Academic path leads LaFleur around world
Jamie LaFleur’s road to convocation has featured a few stops and starts and twists and turns, but most importantly, a long list of life-changing experiences.
By James ShewagaThe 31-year-old University of Saskatchewan (USask) honours student in anthropology from the Lac La Ronge Indian Band graduates with a bachelor’s degree at Fall Convocation, and is already working on her next degree—a master’s in community health and epidemiology.
A cornucopia of courses and countries—studying geology, kinesiology and anthropology, along with trips to New Zealand, Norway, South Africa, Thailand and Ukraine—have helped LaFleur find her true calling.
“I was always interested in health and well-being, which is one of the reasons that I wanted to go into kinesiology,” said LaFleur. “But I just realized that it was way more fulfilling for me to focus on Indigenous social determinants of health, especially within Saskatchewan.”

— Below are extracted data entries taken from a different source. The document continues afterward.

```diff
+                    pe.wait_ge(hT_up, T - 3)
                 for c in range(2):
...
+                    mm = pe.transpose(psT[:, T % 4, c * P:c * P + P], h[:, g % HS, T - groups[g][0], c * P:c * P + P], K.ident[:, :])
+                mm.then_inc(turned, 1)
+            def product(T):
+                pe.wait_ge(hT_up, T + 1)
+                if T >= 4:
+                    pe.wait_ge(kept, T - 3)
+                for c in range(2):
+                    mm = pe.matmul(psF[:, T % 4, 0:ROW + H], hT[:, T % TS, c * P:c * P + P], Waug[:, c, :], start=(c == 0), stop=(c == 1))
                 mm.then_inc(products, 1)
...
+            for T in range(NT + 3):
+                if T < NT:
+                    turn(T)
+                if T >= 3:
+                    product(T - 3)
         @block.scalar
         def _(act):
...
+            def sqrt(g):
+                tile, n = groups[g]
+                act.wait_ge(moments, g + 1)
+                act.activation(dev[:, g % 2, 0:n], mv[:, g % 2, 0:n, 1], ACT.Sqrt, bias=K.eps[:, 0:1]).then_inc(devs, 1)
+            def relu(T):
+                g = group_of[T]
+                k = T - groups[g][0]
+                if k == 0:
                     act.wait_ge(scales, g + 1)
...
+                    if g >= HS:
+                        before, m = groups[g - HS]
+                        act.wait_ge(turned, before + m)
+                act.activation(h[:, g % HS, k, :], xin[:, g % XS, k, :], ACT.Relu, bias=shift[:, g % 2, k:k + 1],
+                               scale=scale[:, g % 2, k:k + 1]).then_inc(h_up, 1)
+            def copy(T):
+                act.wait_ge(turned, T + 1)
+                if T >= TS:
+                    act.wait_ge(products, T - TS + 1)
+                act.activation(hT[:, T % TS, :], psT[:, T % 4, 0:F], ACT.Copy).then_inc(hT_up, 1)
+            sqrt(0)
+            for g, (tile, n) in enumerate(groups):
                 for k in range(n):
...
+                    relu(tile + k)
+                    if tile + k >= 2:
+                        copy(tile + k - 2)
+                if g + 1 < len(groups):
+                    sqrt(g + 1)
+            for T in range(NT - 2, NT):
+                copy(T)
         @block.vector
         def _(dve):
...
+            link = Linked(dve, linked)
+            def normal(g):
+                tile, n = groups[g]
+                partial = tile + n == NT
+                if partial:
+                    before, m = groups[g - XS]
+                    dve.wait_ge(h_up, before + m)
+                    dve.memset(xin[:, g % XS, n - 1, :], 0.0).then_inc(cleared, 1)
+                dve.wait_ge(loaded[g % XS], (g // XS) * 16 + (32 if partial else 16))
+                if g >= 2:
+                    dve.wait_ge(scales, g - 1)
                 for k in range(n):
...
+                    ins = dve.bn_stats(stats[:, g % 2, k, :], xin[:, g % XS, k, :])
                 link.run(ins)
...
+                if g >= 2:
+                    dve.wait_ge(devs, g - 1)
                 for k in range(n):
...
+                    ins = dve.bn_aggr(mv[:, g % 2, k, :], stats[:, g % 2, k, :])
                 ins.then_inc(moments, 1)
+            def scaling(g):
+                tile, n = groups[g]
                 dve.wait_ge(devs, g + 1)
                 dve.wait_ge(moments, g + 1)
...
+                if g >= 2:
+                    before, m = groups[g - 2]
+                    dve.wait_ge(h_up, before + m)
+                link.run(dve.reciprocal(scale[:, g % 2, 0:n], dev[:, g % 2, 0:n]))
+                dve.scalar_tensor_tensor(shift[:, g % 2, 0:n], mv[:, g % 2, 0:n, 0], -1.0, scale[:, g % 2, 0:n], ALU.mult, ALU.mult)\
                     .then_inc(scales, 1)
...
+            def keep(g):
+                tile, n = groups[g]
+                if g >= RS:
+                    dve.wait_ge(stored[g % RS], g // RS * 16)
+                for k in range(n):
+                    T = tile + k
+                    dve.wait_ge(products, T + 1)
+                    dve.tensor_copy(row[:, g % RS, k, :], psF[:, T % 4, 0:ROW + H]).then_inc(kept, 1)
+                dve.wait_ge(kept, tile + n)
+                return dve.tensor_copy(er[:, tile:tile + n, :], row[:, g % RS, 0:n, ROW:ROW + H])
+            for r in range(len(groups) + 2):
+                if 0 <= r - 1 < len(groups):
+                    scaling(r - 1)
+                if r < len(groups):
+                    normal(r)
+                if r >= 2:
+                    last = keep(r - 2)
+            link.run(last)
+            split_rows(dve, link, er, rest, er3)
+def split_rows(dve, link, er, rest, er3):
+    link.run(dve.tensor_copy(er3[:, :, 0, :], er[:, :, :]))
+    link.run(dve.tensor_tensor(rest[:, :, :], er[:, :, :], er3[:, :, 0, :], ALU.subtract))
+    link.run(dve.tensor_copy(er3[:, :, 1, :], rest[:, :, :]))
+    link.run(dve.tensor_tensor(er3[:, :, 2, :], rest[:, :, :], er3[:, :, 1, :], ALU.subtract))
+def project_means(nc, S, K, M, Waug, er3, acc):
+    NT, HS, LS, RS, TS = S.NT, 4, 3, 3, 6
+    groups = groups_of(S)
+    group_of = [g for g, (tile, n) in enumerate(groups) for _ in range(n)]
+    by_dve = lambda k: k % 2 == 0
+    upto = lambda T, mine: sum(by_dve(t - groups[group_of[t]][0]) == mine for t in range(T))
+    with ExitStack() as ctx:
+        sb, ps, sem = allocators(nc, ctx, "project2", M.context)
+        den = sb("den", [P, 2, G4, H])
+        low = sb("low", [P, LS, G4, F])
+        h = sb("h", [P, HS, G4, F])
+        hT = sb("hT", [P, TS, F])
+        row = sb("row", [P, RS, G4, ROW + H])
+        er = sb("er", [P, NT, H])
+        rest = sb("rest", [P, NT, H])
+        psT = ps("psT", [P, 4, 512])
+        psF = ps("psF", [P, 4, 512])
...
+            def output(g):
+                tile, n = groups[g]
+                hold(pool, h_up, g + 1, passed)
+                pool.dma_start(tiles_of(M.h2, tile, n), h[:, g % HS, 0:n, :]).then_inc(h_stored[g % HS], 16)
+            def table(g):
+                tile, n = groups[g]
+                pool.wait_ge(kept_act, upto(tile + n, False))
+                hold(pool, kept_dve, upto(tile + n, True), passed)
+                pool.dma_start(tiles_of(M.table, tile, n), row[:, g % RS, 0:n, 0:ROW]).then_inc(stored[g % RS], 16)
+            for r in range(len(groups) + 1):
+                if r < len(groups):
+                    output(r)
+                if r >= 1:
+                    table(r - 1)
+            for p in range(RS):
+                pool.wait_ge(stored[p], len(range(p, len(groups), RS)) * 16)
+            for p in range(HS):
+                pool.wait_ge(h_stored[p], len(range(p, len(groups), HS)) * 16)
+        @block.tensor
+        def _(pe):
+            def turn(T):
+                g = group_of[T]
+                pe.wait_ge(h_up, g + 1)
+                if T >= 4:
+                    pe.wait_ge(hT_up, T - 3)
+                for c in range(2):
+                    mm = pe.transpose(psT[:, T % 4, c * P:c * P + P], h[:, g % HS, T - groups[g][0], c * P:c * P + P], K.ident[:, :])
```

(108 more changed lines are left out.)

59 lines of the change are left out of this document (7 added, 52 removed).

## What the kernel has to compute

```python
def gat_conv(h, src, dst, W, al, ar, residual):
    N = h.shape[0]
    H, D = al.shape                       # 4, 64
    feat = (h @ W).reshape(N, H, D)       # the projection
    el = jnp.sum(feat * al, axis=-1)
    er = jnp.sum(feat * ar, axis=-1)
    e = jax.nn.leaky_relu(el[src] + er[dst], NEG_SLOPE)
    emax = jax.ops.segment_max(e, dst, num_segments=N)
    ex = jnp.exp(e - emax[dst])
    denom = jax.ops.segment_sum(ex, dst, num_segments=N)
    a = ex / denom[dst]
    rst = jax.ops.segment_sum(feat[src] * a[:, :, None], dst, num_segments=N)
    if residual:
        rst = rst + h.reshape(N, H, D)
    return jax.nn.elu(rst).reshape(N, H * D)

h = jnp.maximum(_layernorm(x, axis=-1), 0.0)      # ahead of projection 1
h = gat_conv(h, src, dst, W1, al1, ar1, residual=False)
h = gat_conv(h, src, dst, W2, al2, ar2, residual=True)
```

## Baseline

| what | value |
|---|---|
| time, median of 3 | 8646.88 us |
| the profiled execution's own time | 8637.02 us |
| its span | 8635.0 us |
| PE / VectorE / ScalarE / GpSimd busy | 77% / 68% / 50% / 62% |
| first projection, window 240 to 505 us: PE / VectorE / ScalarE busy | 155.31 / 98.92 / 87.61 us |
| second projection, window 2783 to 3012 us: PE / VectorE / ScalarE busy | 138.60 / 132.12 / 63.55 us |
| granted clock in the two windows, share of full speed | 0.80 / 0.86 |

LaFleur started studying geology at USask in 2006/07, but left school to work full time, later moving to New Zealand where she became a certified personal trainer. She returned to university to take kinesiology, but became fascinated with her elective courses in anthropology, which quickly became her new passion. LaFleur’s studies took her to Africa, Asia and Europe as she experienced new cultures and traditional healing around the world and now speaks six languages: Cree, English, Norwegian, Russian, Thai and Ukrainian.
“I was always interested in health and medical practices globally and being able to experience that just opened my eyes to different modalities that people use to address their health issues,” said LaFleur, who earned a USask Indigenous Student Achievement Award for Research in Health Sciences in 2018, after being nominated by one of her first professors on campus, Dr. Ulrich Teucher (PhD) in psychology. “Biomedicine can’t do absolutely everything for everyone and just finding a lot of parallels between Indigenous medicine here and other Indigenous Peoples world-wide, has been really interesting.”
It was USask’s study abroad program that presented the proverbial passport to the world for LaFleur.
“It’s such a valuable experience, especially when you have all the resources that we have here at this university,” said LaFleur, whose experiences abroad included getting married in Norway on a bikepacking tour with her husband Morgan in 2016.
“It’s something everyone should experience,” she added. “You go to any country in the world and you come back to Canada and you realize that there are these same communities that live within Saskatchewan. You learn more about the cultural mosaic, as some people say, and it gives you a better understanding of where you’re living in Canada.”
In addition to the scholarships that helped fund her study abroad opportunities—a total of $71,000 highlighted by the prestigious $50,000 High North Scholarship from the Arctic University of Norway for academic achievement—LaFleur is grateful for the supports that are now available for Indigenous students on campus, as well as guidance she received from her professors.
“I don’t think that I would be as strong of an academic or as strong of a person, if it wasn’t for my professors in anthropology,” said LaFleur. “They have given me so much during these past four years and I am just very thankful, especially my supervisor (Dr.) Jim Waldram (PhD). I love that department so much that I couldn’t leave it, so I asked my master’s supervisor, Dr. (Sylvia) Abonyi (PhD), to make me an interdisciplinary master’s student. So, I am taking half my courses in anthropology and half in epidemiology. I get to have my cake and eat it, too.”
LaFleur’s concern for community is reflected in her work in the hemodialysis department at St. Paul’s Hospital and as a volunteer at the Student Wellness Initiative Towards Community Health (SWITCH) free health clinic. On campus, she served as co-ordinator of the Building Bridges program, which brings Indigenous and international students together.
In the future, she wants to support Indigenous patients in the health care system.
“When I am at the hospital and the SWITCH clinic, other Indigenous people recognize me as being Indigenous and that makes a big difference,” said LaFleur, who currently serves as a research assistant with the Canadian Institute of Health Research at USask. “There are so few of us working in health sectors and just having that familiarity and that cultural safety makes a difference for them. So, that’s something that is definitely important to me, is improving representation within the health sectors and creating safe spaces for Indigenous patients.”